**Required action:** Once you reach the line containing "in 9 times |" in the data below, restate each line word for word up to and including the one containing "Steps and rivals".

**Task inputs:**
-------
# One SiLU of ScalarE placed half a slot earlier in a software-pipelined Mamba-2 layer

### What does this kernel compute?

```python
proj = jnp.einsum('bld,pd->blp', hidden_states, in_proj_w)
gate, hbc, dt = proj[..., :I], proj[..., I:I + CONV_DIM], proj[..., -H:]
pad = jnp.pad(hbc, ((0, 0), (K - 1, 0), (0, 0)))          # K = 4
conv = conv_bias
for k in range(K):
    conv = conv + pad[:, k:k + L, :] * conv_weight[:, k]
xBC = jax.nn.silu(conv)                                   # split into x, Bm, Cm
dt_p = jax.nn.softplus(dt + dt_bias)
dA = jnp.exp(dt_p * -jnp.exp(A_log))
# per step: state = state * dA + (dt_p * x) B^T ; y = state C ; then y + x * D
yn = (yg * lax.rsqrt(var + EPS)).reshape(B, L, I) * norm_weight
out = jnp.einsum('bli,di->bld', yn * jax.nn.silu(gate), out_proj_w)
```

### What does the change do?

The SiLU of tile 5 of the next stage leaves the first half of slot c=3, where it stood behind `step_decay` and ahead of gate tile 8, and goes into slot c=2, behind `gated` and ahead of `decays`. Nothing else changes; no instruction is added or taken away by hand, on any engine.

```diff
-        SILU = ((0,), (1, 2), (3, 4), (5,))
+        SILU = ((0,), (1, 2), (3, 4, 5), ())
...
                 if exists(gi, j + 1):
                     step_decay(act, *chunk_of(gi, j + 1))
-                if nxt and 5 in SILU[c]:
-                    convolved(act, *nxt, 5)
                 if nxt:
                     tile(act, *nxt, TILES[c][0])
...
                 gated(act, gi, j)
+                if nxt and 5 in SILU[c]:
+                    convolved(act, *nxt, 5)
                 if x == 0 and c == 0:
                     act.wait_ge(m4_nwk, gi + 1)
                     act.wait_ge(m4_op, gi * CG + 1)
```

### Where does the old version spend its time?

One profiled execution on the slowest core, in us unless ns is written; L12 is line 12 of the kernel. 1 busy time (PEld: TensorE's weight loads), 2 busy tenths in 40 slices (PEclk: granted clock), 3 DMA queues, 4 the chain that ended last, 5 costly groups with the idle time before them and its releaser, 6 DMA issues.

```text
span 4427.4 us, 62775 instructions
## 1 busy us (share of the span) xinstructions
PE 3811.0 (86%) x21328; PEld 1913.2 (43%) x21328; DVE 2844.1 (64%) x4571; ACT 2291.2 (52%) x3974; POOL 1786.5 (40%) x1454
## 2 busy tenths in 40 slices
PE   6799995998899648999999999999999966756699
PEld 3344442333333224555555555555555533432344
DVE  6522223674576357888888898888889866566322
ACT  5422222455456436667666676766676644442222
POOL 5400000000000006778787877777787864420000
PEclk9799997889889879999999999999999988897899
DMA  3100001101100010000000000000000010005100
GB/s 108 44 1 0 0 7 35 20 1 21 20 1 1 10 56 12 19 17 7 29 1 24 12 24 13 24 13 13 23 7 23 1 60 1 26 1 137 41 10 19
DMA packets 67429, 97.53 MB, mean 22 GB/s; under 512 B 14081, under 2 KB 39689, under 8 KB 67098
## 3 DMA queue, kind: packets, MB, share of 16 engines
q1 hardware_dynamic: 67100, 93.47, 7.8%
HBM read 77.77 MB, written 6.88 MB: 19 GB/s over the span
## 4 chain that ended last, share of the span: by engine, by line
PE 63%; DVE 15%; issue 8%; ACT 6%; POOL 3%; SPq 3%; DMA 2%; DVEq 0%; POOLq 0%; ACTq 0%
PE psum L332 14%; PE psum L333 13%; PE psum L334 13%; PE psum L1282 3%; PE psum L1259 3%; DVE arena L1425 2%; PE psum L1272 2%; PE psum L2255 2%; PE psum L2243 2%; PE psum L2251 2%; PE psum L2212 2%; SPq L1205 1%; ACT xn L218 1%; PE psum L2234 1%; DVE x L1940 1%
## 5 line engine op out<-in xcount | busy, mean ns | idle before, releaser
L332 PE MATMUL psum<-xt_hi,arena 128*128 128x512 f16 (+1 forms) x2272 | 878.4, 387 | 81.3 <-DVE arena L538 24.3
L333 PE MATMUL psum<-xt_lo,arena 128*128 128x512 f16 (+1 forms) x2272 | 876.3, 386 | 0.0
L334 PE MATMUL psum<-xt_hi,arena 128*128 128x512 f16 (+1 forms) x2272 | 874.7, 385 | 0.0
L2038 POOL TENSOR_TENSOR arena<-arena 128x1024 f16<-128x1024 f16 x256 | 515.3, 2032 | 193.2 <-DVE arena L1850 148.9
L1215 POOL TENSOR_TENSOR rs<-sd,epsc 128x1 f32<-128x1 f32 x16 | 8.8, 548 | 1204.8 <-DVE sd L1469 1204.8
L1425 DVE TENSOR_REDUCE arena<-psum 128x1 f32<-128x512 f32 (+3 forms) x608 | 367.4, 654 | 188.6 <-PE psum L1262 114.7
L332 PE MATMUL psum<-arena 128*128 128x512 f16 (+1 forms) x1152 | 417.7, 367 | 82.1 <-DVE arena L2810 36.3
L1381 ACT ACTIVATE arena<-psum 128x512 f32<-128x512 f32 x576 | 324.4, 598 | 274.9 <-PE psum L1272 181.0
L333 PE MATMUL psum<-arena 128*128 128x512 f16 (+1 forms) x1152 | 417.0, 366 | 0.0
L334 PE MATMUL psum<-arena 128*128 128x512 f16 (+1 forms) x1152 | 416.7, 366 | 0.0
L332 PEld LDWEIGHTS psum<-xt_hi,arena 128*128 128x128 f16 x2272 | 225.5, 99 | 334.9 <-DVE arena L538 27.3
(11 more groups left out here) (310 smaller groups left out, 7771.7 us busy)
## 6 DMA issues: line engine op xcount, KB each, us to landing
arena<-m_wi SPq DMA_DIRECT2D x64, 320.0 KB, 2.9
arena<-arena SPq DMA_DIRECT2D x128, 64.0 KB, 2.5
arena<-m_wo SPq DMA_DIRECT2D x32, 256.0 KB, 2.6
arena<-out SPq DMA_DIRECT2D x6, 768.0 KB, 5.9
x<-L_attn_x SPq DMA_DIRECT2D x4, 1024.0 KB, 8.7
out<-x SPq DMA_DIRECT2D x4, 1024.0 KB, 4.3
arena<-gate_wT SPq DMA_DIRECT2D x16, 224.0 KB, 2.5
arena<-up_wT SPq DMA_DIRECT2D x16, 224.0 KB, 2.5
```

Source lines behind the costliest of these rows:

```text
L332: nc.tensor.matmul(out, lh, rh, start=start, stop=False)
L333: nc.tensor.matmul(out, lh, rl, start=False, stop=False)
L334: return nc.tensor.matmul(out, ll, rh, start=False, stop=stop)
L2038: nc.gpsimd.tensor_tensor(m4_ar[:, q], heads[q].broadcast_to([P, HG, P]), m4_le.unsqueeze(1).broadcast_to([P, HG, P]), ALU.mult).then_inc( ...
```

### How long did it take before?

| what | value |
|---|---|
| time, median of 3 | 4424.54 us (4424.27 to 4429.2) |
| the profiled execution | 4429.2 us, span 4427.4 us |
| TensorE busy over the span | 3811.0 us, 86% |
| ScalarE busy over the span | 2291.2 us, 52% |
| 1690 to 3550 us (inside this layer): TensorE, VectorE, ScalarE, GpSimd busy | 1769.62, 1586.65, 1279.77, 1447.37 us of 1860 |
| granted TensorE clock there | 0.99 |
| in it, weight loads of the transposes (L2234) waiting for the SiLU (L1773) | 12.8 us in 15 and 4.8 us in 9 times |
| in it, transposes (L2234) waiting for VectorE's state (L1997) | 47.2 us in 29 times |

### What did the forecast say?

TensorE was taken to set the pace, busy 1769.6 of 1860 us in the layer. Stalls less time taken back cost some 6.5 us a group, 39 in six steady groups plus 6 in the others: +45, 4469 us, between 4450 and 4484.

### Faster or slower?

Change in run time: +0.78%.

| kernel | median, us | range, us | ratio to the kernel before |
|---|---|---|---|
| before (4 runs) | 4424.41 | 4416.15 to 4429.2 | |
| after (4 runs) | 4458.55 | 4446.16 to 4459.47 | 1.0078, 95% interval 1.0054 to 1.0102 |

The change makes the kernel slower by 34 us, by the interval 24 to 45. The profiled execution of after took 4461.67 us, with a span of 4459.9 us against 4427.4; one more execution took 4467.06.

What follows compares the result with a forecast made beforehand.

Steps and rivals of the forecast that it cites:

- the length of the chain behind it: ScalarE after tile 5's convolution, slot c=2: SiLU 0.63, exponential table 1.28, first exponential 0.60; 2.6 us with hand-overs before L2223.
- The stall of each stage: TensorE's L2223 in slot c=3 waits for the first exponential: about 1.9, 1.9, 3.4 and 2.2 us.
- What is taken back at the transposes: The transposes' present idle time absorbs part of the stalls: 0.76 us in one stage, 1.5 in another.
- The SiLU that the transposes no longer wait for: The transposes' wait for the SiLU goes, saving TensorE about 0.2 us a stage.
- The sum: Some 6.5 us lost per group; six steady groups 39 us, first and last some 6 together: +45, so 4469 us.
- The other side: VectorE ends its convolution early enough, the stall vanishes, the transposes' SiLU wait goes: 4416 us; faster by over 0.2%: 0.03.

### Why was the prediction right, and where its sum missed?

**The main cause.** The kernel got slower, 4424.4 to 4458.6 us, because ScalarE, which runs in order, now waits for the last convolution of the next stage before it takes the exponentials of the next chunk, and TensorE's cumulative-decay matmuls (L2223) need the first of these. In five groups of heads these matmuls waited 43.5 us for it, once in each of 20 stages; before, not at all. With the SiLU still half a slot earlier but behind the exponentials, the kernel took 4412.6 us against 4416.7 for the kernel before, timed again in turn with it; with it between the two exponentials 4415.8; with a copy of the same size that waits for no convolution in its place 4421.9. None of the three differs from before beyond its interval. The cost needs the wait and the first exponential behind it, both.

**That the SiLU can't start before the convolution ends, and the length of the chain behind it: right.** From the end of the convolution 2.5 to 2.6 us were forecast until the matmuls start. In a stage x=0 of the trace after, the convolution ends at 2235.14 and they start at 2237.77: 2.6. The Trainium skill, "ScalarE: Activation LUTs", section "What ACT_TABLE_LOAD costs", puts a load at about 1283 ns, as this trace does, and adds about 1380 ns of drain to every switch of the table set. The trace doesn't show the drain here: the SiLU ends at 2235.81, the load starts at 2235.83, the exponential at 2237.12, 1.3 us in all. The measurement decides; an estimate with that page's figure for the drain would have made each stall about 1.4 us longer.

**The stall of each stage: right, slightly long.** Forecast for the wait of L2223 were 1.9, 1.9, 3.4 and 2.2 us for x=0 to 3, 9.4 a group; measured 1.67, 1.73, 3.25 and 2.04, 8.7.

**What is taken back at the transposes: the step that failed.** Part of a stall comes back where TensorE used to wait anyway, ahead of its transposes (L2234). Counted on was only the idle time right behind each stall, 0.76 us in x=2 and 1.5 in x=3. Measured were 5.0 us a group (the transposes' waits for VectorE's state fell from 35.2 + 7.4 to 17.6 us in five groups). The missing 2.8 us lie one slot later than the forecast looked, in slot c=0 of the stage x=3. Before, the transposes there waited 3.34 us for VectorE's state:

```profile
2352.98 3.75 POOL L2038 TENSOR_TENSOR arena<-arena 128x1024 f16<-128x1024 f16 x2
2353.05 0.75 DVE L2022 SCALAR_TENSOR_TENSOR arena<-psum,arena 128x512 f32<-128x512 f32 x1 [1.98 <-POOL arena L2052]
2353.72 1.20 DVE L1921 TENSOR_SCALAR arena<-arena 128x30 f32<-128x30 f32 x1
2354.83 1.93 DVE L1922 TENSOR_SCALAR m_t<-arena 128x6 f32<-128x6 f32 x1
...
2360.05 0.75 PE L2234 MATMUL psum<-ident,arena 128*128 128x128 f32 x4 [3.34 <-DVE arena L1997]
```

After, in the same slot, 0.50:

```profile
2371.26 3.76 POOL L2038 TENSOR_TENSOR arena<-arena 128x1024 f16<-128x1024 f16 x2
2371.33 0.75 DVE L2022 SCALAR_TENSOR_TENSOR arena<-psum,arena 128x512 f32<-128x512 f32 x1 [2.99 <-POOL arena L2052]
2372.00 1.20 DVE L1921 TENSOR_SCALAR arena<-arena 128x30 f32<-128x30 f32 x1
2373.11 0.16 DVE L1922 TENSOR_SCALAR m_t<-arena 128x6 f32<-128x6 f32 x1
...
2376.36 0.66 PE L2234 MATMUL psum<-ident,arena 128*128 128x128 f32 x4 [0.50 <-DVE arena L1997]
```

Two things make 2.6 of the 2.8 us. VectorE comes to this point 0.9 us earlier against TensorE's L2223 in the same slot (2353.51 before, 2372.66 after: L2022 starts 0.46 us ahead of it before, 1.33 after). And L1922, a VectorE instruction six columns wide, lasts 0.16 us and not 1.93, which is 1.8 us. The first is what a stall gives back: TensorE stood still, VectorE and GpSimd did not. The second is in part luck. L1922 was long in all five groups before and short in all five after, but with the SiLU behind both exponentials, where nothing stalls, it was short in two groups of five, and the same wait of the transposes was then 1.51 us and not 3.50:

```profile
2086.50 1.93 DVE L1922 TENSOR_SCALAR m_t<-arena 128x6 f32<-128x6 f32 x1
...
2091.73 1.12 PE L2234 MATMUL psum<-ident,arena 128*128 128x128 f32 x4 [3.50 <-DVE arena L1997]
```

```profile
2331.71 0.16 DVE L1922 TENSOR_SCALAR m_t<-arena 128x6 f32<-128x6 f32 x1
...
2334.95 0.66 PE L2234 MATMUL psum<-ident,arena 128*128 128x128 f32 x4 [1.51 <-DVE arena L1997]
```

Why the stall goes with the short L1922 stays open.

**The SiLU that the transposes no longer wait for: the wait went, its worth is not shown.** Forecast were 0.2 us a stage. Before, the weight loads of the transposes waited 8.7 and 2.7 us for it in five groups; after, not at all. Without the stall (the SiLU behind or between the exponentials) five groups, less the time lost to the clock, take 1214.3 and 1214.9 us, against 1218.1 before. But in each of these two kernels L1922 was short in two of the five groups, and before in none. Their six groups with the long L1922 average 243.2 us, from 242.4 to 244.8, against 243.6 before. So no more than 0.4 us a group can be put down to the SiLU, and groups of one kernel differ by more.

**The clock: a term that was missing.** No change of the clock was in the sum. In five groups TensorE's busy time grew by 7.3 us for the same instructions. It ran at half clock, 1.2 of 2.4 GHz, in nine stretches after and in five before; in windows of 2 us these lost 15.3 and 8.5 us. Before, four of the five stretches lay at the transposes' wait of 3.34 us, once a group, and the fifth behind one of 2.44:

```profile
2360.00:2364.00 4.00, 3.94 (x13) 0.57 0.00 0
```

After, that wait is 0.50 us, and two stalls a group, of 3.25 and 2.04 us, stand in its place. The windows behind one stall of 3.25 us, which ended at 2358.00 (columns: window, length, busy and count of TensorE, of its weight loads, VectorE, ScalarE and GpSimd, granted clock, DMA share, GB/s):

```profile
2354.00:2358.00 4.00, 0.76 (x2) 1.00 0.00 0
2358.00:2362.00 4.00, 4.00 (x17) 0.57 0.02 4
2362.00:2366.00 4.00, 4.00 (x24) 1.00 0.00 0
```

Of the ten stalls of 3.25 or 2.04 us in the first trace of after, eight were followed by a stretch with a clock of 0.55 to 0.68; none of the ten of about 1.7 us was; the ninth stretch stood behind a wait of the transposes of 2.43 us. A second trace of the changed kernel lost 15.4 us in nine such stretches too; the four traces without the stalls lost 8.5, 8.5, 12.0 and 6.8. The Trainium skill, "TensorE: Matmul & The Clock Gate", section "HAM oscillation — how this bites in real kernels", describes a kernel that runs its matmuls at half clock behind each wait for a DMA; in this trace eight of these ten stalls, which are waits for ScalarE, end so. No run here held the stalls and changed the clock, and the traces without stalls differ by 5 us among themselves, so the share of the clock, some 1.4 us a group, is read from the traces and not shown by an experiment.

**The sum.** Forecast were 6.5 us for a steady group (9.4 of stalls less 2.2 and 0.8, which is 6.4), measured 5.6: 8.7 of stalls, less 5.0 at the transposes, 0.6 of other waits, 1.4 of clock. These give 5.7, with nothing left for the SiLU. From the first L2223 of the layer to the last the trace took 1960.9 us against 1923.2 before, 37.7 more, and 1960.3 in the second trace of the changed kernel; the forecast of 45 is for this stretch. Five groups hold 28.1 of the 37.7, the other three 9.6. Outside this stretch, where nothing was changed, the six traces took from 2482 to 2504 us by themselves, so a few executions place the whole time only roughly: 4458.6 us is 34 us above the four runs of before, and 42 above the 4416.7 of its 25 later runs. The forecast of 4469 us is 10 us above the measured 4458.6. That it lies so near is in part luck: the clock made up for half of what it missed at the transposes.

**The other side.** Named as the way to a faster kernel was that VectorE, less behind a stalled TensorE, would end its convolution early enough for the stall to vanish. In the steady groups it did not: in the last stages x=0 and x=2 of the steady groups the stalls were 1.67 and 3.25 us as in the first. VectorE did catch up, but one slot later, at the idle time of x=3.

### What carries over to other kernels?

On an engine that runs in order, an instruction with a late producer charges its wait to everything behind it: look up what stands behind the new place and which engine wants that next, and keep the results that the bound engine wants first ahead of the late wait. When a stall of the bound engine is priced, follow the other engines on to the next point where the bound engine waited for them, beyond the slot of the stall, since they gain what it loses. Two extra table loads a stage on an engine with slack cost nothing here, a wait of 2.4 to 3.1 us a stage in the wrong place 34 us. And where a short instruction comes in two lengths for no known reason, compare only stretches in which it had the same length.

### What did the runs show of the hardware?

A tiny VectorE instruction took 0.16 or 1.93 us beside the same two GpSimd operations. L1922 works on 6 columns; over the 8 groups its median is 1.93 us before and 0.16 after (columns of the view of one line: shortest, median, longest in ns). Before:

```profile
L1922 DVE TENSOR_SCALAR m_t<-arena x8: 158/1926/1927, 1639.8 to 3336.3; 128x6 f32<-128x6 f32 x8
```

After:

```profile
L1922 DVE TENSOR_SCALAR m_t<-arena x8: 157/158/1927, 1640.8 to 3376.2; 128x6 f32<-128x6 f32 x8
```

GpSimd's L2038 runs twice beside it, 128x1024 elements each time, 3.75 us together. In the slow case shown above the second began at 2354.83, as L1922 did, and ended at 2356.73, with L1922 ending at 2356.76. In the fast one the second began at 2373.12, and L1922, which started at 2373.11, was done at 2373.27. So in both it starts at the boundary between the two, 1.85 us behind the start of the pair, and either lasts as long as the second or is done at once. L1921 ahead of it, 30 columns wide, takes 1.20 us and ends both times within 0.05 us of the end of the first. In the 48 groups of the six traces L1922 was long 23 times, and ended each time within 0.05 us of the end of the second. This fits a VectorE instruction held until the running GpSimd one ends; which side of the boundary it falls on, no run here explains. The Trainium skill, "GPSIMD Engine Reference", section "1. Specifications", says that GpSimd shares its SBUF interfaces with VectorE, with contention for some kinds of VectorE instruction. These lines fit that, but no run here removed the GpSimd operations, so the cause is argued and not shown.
-------
**Solution for this exercise:**
| in it, weight loads of the transposes (L2234) waiting for the SiLU (L1773) | 12.8 us in 15 and 4.8 us in 9 times |
| in it, transposes (L2234) waiting for VectorE's state (L1997) | 47.2 us in 29 times |

### What did the forecast say?

TensorE was taken to set the pace, busy 1769.6 of 1860 us in the layer. Stalls less time taken back cost some 6.5 us a group, 39 in six steady groups plus 6 in the others: +45, 4469 us, between 4450 and 4484.

### Faster or slower?

Change in run time: +0.78%.

| kernel | median, us | range, us | ratio to the kernel before |
|---|---|---|---|
| before (4 runs) | 4424.41 | 4416.15 to 4429.2 | |
| after (4 runs) | 4458.55 | 4446.16 to 4459.47 | 1.0078, 95% interval 1.0054 to 1.0102 |

The change makes the kernel slower by 34 us, by the interval 24 to 45. The profiled execution of after took 4461.67 us, with a span of 4459.9 us against 4427.4; one more execution took 4467.06.

What follows compares the result with a forecast made beforehand.

Steps and rivals of the forecast that it cites:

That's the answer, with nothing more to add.